• YOUR GOAL
Go through the data and copy every line in which "Trip" appears.

• Items from a data source
= = = =
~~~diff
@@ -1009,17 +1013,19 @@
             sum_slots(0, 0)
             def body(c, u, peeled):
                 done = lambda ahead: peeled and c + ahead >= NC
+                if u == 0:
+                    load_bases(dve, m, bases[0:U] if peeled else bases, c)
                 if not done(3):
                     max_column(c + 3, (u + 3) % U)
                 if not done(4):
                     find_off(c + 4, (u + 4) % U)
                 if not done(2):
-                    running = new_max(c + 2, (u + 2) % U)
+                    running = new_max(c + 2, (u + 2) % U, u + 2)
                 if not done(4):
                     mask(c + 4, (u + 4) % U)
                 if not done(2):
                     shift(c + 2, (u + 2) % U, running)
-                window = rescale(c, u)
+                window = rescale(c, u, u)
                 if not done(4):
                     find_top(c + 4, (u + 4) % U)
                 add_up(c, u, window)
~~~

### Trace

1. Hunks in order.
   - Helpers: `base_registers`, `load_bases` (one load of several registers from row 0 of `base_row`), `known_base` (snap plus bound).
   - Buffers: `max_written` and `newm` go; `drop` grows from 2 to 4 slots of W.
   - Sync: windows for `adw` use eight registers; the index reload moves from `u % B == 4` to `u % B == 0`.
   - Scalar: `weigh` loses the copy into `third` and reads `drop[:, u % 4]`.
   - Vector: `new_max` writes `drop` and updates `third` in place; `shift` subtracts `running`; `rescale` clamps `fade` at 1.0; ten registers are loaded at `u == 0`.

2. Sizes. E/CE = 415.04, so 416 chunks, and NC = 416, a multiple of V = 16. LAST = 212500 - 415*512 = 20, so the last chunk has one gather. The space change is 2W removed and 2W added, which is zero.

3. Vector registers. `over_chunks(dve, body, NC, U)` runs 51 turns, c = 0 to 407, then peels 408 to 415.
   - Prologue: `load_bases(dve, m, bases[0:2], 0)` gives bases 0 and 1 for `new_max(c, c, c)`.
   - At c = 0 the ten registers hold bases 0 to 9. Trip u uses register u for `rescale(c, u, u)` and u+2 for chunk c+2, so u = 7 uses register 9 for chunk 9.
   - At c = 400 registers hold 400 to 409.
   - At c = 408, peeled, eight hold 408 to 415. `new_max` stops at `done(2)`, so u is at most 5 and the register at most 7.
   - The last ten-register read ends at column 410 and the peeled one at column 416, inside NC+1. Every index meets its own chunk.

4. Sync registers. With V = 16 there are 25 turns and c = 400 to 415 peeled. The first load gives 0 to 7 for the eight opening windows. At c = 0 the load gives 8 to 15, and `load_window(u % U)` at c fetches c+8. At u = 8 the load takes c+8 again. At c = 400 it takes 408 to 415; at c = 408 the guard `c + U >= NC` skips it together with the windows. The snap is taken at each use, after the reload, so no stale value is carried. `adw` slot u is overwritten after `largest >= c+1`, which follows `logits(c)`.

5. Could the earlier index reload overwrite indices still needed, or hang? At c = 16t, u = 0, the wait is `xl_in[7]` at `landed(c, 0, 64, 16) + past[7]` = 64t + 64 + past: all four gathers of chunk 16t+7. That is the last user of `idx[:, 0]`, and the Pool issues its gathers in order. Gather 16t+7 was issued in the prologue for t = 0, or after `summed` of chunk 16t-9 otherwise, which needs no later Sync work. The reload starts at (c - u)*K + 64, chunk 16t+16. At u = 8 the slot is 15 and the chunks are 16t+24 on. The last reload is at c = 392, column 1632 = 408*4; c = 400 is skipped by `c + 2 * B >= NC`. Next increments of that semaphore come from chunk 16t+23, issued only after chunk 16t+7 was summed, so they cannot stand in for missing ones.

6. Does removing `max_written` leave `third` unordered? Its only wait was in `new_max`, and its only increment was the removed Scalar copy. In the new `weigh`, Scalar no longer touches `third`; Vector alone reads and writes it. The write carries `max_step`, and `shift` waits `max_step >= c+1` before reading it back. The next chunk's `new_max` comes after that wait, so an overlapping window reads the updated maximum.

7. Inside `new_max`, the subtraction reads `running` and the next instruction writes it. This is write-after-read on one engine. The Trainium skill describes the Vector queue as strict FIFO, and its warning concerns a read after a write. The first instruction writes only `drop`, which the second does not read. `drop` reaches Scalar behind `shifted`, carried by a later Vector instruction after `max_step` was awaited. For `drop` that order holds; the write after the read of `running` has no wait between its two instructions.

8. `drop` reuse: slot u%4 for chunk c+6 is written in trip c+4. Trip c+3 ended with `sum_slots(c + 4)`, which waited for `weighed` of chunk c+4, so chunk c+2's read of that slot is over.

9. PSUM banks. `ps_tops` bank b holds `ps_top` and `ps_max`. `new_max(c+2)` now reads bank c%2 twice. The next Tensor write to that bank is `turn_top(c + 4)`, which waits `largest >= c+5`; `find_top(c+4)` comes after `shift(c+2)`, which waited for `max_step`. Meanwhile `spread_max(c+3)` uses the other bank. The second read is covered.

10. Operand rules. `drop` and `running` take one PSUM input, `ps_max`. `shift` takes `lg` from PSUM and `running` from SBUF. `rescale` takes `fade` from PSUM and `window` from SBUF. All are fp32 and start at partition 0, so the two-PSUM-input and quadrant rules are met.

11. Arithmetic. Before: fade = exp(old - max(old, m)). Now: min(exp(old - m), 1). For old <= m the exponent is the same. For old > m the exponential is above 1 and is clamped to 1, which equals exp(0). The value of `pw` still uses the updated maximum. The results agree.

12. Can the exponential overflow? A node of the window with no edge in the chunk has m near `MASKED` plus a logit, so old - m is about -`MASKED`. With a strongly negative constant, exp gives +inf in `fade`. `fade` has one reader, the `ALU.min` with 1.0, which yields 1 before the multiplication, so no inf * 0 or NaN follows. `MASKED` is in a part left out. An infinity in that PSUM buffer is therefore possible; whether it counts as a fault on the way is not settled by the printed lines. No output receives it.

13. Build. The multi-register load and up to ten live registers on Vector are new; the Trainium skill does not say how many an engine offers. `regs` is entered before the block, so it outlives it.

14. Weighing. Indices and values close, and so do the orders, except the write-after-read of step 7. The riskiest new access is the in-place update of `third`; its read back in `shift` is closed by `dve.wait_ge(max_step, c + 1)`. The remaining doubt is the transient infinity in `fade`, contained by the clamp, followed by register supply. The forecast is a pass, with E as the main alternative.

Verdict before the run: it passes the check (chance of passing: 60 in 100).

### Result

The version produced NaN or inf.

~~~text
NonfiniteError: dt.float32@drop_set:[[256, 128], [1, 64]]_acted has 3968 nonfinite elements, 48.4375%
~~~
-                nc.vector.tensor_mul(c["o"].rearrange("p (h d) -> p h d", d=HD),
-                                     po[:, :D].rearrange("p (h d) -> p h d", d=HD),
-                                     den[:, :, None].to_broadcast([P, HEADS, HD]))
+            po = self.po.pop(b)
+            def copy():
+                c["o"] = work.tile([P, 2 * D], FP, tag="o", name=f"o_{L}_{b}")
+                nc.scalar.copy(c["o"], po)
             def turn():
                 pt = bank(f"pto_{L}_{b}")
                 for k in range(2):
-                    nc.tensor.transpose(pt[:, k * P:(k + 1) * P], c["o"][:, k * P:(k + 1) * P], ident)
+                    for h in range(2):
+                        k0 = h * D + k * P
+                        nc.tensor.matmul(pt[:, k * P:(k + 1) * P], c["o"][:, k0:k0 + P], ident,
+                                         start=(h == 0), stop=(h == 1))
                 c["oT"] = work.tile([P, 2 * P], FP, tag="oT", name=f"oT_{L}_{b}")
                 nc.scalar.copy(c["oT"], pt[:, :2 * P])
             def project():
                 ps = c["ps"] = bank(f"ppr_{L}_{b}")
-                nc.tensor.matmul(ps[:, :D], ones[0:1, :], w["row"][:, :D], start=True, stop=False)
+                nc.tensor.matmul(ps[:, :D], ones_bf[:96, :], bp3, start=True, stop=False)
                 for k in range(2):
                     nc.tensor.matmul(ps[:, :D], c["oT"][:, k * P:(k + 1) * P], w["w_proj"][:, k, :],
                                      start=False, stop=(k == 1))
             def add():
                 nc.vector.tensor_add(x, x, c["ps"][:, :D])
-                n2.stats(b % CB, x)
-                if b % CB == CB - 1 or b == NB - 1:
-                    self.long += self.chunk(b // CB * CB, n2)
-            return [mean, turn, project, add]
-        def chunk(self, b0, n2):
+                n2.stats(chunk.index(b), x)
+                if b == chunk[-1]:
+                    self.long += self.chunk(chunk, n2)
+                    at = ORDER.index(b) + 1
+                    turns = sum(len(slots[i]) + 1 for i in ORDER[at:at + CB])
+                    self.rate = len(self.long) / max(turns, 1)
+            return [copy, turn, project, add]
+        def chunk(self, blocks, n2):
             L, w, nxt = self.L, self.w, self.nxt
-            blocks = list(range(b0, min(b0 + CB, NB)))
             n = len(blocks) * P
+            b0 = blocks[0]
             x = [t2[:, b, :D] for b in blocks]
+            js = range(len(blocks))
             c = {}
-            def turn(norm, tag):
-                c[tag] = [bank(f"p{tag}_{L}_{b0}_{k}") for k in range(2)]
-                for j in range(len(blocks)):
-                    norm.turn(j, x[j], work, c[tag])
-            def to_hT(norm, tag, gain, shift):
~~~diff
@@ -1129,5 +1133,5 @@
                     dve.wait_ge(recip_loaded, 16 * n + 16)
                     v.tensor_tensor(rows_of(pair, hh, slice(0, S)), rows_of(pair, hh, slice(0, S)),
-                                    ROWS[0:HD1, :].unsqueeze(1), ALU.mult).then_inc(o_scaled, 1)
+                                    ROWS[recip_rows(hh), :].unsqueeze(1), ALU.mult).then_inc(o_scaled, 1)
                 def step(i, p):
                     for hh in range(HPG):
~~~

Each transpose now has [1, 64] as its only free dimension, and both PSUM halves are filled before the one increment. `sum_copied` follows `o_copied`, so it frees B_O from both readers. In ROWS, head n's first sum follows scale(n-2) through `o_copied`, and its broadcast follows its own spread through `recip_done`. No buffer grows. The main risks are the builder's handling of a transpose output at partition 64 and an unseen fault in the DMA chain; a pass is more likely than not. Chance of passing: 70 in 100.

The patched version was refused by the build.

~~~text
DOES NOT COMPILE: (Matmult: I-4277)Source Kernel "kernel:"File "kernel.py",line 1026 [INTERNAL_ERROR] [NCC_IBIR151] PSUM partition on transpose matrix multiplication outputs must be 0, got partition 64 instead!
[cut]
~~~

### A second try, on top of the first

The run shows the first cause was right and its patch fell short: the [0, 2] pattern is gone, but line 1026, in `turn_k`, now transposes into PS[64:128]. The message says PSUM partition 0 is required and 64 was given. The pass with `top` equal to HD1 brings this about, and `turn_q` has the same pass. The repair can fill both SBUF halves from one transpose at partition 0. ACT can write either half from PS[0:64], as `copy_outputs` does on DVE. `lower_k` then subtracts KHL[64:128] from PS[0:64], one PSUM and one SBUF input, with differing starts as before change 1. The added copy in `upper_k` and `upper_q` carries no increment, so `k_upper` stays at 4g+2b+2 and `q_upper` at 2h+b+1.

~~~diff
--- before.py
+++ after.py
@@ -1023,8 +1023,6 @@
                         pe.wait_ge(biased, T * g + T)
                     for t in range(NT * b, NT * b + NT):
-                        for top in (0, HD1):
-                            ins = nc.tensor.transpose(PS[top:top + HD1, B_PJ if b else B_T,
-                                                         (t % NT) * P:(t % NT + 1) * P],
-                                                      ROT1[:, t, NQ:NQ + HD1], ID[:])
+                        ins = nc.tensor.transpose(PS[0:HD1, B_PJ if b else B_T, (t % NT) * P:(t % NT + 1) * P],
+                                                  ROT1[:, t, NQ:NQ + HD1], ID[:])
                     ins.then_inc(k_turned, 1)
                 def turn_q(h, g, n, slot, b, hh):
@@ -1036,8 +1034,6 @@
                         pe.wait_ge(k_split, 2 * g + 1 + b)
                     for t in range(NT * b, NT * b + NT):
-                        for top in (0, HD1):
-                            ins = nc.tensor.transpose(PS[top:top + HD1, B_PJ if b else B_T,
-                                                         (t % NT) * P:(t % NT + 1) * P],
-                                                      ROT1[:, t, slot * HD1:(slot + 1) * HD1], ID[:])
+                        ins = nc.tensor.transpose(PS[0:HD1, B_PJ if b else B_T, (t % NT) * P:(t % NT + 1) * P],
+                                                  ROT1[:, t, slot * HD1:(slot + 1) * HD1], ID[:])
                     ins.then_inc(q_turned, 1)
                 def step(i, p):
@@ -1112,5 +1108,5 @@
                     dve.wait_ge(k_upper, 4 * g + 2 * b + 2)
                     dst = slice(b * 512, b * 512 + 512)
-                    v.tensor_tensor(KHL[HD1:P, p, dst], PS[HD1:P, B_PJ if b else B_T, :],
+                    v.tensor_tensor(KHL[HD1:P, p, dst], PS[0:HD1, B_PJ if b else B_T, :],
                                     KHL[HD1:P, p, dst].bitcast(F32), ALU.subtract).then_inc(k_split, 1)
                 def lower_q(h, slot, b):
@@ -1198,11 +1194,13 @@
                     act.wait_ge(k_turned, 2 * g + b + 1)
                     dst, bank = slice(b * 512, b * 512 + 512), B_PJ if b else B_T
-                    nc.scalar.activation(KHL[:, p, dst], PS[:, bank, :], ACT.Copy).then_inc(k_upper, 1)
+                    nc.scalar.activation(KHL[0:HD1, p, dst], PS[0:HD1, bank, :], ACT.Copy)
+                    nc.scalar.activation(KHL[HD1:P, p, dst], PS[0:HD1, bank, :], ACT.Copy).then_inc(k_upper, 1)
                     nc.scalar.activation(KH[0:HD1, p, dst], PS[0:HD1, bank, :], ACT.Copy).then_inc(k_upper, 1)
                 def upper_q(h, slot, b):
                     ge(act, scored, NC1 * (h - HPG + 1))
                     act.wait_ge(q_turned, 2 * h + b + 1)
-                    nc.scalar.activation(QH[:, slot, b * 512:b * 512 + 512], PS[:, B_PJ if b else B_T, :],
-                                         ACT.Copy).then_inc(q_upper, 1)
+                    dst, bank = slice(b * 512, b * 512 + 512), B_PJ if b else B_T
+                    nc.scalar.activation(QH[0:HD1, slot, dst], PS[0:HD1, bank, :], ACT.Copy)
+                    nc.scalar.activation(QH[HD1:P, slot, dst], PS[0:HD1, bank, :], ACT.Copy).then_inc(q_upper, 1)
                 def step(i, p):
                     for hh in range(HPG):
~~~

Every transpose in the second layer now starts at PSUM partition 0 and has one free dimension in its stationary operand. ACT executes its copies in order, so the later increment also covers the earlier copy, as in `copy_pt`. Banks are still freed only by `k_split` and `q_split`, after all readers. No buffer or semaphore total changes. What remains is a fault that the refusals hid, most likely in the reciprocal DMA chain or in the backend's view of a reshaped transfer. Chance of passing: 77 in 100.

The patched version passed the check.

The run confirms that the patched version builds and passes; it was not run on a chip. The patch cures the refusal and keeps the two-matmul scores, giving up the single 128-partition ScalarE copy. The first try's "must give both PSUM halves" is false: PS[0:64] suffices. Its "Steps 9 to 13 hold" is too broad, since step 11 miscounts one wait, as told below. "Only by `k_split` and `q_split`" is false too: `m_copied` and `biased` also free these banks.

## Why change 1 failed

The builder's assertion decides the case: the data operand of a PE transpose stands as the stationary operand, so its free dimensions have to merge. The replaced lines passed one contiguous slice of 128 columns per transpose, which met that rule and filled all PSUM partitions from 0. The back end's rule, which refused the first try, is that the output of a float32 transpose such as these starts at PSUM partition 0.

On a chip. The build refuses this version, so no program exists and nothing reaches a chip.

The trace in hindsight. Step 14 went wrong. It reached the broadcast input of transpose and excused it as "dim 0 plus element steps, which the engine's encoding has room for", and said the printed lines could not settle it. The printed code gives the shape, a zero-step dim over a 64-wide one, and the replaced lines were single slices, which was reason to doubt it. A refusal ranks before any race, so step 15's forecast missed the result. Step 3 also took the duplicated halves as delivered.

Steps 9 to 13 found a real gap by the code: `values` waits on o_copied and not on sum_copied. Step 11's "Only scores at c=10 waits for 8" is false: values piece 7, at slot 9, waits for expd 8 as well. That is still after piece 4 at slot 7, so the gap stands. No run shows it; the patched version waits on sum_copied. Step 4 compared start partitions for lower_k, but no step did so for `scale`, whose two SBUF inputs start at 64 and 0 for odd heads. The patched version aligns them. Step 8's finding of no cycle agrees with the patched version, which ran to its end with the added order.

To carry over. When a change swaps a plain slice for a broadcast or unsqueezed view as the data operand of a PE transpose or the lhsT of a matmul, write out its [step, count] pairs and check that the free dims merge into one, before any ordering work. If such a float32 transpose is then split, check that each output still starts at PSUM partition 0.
= = = =
• WRITTEN SOLUTION
   - At c = 0 the ten registers hold bases 0 to 9. Trip u uses register u for `rescale(c, u, u)` and u+2 for chunk c+2, so u = 7 uses register 9 for chunk 9.
8. `drop` reuse: slot u%4 for chunk c+6 is written in trip c+4. Trip c+3 ended with `sum_slots(c + 4)`, which waited for `weighed` of chunk c+4, so chunk c+2's read of that slot is over.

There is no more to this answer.